··· Supplied records ···

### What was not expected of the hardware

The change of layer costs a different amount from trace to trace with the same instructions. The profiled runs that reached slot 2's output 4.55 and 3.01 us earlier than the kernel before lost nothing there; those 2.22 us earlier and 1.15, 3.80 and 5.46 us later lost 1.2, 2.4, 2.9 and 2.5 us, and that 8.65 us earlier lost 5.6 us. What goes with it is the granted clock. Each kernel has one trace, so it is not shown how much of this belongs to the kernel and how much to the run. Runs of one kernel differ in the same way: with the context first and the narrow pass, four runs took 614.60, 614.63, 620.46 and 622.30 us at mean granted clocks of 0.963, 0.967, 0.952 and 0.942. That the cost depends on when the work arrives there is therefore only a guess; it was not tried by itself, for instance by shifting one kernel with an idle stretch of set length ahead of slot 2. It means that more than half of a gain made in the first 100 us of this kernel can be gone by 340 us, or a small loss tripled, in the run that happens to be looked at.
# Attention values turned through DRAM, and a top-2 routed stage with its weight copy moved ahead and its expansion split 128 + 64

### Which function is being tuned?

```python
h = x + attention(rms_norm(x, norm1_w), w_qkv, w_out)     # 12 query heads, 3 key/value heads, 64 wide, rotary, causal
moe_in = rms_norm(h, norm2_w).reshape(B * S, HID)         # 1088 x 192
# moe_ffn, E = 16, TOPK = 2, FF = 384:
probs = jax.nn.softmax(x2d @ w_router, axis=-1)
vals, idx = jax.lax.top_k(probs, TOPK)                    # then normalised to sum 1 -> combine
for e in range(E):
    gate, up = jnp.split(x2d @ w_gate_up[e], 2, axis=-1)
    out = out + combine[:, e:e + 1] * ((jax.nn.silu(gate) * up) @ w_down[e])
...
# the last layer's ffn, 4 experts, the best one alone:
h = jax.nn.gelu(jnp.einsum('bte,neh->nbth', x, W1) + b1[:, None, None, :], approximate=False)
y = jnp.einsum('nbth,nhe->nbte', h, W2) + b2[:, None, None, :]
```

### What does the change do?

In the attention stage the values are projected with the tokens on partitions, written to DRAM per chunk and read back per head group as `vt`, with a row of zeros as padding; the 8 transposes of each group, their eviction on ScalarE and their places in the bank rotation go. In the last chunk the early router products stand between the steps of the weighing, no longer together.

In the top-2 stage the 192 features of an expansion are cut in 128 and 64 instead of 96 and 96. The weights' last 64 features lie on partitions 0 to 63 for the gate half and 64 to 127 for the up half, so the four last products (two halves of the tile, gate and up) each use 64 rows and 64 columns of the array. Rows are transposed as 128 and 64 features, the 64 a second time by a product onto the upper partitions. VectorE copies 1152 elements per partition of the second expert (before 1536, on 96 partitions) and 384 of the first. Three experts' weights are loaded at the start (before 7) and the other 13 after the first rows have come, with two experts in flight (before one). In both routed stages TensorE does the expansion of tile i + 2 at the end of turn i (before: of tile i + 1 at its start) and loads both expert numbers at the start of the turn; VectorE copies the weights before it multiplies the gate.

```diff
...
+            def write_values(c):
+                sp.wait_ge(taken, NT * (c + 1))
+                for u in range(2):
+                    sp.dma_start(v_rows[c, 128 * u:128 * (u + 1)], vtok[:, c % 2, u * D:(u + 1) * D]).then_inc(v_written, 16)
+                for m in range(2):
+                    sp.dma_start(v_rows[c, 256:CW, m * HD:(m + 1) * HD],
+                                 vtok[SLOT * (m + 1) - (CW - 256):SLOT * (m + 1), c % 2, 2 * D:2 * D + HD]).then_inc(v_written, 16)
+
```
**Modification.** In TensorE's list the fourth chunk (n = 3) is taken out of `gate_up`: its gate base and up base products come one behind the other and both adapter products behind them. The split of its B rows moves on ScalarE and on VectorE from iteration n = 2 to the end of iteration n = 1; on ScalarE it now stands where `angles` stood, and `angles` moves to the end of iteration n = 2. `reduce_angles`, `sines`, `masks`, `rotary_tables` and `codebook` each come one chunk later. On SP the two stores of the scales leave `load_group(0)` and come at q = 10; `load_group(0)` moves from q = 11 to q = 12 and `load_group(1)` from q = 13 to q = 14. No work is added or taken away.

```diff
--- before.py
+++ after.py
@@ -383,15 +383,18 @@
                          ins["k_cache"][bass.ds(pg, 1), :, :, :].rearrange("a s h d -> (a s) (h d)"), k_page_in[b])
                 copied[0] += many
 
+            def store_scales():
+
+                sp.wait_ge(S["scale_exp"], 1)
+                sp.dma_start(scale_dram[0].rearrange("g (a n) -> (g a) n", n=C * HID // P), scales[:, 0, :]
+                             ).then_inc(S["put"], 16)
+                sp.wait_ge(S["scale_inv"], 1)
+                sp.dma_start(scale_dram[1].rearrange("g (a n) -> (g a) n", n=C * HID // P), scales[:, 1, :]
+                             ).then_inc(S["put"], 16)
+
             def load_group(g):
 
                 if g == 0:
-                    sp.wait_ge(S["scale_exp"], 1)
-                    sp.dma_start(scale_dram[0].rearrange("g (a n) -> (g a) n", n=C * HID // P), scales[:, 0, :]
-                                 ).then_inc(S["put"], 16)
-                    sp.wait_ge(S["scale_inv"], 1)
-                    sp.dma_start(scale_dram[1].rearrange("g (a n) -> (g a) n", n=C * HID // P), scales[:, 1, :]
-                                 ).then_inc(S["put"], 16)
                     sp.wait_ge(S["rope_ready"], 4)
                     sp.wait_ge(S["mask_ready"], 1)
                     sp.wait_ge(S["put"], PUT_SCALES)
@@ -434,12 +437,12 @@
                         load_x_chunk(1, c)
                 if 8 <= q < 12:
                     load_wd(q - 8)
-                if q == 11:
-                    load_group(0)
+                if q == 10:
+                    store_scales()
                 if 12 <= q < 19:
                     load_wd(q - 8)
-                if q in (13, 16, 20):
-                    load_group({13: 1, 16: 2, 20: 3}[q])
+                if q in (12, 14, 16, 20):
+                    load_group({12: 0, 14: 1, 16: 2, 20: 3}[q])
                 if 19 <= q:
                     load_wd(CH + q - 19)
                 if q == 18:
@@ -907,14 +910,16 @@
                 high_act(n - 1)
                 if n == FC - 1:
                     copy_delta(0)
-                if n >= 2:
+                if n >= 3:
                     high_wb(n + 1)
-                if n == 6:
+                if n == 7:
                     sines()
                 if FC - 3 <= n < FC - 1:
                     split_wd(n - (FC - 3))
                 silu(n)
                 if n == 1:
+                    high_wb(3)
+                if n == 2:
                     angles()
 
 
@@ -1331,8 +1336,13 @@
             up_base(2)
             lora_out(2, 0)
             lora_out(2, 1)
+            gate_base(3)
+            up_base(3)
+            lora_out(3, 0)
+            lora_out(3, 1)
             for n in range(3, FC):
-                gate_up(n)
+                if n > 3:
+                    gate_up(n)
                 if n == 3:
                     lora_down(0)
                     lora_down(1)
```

···

→ What the task requires
Some lines of the records above contain the word "vtok". How many are there? Reply with the number alone.

→ Result of this task
2